Sudah banyak yang berubah walau belum memuaskan seluruh warga tetapi perubahan itu sebaiknya disyukuri dalam proses berbangsa dan yang paling penting terus mendorong perubahan ini kearah yang lebih baik. Dengan bersyukur, semangat dan usaha menjadi lebih kreatif dan membuat kita sehat.
II.Lihat sekeliling dan kita perlu belajar dari sana.
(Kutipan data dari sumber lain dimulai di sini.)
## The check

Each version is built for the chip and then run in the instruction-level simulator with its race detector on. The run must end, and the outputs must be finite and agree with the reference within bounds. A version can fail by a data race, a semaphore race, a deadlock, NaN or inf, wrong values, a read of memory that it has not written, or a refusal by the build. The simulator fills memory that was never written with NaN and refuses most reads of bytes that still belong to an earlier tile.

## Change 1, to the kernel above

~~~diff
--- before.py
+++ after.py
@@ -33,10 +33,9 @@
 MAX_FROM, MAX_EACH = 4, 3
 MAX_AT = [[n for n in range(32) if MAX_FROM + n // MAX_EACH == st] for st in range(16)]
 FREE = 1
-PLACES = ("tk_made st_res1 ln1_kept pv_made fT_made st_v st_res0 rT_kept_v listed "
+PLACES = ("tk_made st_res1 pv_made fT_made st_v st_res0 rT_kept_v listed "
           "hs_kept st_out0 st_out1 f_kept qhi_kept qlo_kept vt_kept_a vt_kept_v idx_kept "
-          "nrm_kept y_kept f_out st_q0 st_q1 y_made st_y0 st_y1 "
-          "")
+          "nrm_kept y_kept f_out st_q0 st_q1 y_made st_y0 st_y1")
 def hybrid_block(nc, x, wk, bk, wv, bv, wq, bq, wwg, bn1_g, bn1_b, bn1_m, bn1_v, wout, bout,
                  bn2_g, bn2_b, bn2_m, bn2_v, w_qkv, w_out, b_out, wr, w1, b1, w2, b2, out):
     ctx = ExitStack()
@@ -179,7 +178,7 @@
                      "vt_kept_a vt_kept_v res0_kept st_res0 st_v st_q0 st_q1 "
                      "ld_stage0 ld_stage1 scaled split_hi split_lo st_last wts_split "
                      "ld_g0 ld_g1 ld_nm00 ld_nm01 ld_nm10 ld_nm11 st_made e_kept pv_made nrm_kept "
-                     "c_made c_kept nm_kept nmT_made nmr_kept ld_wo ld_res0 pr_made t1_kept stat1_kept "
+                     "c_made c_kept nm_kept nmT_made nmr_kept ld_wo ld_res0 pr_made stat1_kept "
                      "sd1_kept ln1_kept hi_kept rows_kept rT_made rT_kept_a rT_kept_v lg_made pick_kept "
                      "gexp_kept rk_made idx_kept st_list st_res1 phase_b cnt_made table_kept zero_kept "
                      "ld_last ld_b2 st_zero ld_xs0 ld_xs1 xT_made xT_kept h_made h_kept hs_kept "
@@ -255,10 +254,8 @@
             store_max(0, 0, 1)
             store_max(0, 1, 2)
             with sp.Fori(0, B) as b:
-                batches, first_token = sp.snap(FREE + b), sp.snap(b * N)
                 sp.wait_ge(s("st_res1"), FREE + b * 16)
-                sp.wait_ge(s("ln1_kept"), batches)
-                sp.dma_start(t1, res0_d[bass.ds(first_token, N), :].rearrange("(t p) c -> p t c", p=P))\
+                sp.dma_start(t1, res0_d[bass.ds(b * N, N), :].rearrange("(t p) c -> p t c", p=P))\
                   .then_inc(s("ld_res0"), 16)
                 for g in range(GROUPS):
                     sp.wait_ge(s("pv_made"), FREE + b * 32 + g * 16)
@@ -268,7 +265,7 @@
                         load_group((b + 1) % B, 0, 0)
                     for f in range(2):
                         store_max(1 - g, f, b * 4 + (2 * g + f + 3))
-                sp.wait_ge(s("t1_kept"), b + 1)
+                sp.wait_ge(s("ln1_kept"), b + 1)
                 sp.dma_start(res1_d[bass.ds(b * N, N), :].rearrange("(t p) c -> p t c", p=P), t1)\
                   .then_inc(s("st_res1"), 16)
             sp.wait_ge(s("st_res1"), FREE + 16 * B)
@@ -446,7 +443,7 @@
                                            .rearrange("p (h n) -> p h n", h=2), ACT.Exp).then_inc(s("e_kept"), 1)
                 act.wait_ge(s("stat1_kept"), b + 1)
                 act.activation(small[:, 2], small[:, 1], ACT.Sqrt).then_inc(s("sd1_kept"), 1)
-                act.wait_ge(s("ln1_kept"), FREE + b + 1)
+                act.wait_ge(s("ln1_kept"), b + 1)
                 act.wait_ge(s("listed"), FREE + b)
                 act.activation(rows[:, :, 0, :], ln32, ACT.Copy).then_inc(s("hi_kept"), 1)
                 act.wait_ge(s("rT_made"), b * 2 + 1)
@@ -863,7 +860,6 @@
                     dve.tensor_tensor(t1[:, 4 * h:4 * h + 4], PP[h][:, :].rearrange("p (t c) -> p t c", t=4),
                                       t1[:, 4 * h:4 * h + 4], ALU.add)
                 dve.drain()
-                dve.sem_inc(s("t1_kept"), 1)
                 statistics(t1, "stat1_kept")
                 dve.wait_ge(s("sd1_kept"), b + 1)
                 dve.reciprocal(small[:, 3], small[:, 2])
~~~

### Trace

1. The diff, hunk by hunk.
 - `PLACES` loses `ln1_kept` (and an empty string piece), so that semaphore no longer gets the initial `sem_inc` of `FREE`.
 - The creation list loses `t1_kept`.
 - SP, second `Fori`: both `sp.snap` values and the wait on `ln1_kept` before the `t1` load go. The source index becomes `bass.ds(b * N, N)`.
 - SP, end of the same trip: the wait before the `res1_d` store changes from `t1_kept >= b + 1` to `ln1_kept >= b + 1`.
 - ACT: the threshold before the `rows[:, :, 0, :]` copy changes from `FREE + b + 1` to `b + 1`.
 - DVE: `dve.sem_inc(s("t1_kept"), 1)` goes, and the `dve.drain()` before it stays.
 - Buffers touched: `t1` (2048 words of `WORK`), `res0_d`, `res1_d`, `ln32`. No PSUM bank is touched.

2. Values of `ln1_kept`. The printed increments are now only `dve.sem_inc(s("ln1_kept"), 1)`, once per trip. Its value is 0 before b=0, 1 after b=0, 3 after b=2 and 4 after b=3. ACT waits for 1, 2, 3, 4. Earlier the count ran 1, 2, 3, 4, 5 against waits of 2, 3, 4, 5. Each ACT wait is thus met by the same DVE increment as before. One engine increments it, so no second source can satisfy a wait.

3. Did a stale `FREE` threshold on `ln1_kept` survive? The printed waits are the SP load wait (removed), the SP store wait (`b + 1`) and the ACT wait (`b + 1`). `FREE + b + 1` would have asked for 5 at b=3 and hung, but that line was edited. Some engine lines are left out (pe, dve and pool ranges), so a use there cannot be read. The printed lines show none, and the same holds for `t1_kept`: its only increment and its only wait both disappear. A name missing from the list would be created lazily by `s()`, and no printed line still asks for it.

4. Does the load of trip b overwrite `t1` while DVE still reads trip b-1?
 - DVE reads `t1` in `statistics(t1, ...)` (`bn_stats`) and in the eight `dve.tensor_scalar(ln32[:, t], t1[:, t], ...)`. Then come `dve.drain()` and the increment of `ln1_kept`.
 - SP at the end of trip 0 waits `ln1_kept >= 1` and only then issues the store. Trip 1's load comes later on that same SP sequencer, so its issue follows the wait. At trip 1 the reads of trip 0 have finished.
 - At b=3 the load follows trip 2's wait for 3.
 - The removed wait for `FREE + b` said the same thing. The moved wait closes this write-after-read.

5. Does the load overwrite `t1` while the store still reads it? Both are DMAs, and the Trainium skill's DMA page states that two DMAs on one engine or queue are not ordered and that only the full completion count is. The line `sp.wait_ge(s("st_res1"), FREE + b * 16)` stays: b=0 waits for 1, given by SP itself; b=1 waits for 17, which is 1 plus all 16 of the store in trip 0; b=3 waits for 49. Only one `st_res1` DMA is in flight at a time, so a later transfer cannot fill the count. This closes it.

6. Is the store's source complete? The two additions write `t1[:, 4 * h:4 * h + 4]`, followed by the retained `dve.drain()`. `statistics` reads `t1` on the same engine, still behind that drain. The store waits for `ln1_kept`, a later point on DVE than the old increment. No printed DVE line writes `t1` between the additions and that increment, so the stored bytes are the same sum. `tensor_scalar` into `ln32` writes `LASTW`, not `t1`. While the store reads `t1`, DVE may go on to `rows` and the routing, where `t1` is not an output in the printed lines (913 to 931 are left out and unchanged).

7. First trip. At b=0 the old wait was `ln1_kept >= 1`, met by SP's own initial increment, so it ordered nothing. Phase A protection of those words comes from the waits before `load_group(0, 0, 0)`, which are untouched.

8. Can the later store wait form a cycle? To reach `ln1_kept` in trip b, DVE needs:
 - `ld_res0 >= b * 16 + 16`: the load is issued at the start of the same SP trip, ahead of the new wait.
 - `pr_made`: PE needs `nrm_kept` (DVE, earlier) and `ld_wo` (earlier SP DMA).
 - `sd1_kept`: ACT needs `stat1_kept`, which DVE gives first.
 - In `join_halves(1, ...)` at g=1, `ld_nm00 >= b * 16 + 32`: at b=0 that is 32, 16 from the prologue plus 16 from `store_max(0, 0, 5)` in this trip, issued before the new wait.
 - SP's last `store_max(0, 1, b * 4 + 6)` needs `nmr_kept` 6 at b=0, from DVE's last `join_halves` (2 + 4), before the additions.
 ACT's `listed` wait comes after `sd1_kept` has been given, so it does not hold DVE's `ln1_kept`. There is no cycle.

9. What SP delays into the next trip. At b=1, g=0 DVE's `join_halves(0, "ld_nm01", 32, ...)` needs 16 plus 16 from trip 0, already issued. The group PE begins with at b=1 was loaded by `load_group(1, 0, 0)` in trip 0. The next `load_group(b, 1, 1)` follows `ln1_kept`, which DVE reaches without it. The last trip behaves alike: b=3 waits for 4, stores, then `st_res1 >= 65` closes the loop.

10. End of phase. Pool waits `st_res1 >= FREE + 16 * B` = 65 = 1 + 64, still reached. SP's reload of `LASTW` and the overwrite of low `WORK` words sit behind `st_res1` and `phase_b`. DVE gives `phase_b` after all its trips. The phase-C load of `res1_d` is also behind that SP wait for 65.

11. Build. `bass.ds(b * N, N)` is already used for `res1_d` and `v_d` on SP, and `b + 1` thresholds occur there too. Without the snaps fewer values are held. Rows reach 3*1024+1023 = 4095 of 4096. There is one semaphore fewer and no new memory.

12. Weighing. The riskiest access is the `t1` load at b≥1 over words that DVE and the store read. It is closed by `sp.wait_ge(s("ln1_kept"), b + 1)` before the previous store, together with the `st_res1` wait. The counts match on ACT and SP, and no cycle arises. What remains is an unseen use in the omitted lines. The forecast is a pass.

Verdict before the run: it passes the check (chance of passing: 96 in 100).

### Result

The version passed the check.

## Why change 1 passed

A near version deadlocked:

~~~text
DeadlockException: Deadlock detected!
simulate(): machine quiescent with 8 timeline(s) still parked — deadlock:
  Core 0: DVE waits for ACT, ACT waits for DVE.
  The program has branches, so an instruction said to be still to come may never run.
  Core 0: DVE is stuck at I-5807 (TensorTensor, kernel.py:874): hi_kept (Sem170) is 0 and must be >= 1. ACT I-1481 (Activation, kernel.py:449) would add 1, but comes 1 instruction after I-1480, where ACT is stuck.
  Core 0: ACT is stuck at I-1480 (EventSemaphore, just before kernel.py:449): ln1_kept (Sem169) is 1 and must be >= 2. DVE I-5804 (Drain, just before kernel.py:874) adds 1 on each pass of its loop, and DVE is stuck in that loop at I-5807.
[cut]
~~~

Singapura dan Malaysia perlu kita pelajari sebagai cara mengembangkan kota dan propinsi. Begitu terus bertumbuhnya kedua negara itu dan itu sangat baik buat bangsa Indonesia sebagai pelajaran dan inspirasi. Keduanya dalam beberapa dekade ini sedang tumbuh terus seperti tidak akan mendapatkan fase penurunan. Pelajaran yang dibalik itu juga perlu kita lihat di Malaysia budaya melayu dan islamnya yang dijaga dan dikembangkan serta jelas berpihak kepada pribumi. Di Singapura budaya china sebagai pedagang berada didepan serta mengembangkan kebersamaan warga juga mengembangkan internasionalisme sehingga siapa saja menjadi merasakan singapura sebagai tempat yang tepat buat bisnis dan pertemuan. Keduanya dalam besaran skala jauh lebih kecil dibandingkan Indonesia tetapi punya kiprah luar biasa.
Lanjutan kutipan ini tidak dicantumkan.